Recently as part of an archaeology task of understanding how some SQL queries were working, I needed to draw an ERD to help with my understanding of the database. After contemplating drawing the diagram by hand for a few seconds, I decided to leverage GraphViz and just draw a diagram of all of the foreign key relationships between the tables.
Since it was an Oracle database, the queries to read the relationships were not that complex ErdCrearion-specific.sql is designed to run in SQLDeveloper and prompt for the :OWNER tablespace name to pick the tables from, and limit the selection to the names mentioned in the tablelist CTE (unfortunately duplicated as I have not rewritten this to make it simpler).

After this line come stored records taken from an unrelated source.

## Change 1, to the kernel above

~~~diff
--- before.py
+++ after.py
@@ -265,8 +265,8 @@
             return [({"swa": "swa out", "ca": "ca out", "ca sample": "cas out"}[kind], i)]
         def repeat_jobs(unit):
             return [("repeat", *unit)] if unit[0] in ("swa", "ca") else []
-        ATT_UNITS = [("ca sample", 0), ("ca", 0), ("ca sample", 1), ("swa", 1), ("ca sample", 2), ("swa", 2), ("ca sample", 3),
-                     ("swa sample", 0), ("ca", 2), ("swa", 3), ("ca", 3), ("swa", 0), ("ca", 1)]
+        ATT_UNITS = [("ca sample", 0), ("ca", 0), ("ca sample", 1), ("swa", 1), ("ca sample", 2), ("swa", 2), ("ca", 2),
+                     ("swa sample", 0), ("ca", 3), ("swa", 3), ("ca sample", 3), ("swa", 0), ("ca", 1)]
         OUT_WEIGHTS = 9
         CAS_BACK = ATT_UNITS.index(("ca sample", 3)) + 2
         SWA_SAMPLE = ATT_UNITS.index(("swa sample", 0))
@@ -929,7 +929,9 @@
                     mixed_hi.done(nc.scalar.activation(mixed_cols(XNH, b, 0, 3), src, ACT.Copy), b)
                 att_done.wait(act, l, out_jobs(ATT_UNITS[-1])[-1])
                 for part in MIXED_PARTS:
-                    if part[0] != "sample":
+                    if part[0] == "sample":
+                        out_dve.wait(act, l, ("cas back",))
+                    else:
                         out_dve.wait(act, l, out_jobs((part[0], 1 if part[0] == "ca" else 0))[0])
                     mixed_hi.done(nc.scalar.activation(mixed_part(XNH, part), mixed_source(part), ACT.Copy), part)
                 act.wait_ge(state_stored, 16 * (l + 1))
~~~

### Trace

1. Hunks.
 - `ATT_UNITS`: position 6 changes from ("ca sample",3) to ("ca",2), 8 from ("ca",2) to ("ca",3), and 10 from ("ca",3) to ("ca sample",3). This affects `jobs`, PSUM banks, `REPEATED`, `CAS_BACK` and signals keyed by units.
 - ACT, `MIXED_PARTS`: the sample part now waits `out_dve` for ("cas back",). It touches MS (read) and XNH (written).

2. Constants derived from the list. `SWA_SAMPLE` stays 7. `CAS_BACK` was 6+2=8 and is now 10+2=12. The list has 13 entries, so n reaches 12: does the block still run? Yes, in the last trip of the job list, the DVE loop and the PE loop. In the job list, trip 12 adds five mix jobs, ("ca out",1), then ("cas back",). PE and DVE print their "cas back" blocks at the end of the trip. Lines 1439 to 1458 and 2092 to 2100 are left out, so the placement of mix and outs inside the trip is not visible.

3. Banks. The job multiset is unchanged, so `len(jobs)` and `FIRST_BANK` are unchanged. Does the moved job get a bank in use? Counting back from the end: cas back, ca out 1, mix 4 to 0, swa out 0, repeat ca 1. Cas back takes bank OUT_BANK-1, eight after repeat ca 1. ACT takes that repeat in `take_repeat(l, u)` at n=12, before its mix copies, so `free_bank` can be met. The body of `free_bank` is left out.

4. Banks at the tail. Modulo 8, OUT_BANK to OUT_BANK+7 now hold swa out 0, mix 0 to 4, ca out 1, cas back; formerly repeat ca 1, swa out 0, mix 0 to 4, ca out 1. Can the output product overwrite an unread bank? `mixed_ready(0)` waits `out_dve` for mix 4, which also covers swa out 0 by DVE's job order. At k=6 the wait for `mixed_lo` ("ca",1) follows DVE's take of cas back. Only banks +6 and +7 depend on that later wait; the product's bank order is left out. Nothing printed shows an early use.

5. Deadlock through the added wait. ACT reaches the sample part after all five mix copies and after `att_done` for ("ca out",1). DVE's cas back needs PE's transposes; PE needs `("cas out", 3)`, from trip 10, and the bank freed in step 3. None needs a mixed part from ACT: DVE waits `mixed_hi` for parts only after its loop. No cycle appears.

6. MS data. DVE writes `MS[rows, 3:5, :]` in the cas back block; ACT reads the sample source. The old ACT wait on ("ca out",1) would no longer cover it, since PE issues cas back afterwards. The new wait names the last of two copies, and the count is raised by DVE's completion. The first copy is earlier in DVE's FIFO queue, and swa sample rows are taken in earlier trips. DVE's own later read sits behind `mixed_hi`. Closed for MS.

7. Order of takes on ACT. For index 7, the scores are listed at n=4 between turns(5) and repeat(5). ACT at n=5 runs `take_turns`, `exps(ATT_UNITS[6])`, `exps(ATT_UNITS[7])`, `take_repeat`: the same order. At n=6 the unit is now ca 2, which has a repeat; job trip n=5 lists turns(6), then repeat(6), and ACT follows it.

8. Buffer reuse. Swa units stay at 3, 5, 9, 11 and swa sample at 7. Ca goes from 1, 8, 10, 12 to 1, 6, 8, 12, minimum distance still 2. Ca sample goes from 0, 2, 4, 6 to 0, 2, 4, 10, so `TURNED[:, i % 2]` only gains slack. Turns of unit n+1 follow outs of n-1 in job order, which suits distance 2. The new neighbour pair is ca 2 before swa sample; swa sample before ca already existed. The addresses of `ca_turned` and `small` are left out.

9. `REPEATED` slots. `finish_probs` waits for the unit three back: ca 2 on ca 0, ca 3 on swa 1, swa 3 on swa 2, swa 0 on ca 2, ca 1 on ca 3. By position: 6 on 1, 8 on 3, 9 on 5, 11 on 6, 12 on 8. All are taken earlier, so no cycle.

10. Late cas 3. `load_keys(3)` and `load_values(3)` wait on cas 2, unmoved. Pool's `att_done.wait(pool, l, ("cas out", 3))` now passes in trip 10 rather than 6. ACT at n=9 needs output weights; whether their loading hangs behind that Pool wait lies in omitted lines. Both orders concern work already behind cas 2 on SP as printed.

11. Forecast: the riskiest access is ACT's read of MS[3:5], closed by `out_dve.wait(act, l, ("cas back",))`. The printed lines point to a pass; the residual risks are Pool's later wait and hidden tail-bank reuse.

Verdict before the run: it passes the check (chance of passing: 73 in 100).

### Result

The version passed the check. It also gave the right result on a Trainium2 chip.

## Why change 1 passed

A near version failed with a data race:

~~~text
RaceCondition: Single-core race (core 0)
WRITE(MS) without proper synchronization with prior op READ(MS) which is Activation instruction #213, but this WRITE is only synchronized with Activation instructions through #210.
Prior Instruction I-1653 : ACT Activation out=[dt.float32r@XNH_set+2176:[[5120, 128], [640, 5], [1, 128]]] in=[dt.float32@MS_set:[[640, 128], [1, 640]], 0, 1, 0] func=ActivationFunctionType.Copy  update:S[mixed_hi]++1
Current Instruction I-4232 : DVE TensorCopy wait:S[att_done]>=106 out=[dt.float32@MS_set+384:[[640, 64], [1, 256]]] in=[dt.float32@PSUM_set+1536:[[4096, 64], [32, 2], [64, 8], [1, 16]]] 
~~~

From that query the output is pasted into the starter GraphViz .gv file scottsimple.gv
digraph ERD {
graph [ rankdir = "LR" ];
ranksep=2;
"SCOTT.DEPT" [ label="<SCOTT.DEPT> SCOTT.DEPT|<PK_DEPT>DEPTNO \l |DNAME \l LOC \l " shape = "record" ];
"SCOTT.EMP" [ label="<SCOTT.EMP> SCOTT.EMP|<FK_DEPTNO>DEPTNO \l |EMPNO \l ENAME \l JOB \l MGR \l STARTDATE \l SAL \l COMM \l " shape = "record" ];
"SCOTT.DEPT":"PK_DEPT"->"SCOTT.EMP":"FK_DEPTNO" [arrowhead = crow];
}
Which after being put through GraphViz
$ dot -Tsvg scottsimple.gv -o scottsimple.svg
gives us a nice image of the relationship. The table name is prefixed with the schema to make sure that you can identify the table correctly for those cases where the same table exists in multiple schemas, and the columns involved in the relationships are highlighted in their own box. The non-relationship columns appear at the bottom of the symbol (column ordering is maintained and hidden columns are not shown).
For a more interactive experience run the SVG file through this converter, svgconverter.rb which converts the SVG file to a HTML file with some D3JS JavaScript that highlights relationships and tables as you click on them - I found that this made it easier to trace through a model when there are 80+ tables.
$ ruby svgconverter.rb scottsimple.svg scottsimple.html
The resulting file when uploaded to a webserver that has d3.js in the right place is interactive - see scottsimple.html unlike the image above it can be clicked on to highlight the symbols or relationships - only the outer line of the table is clickable - the rest is left as an exercise for the reader.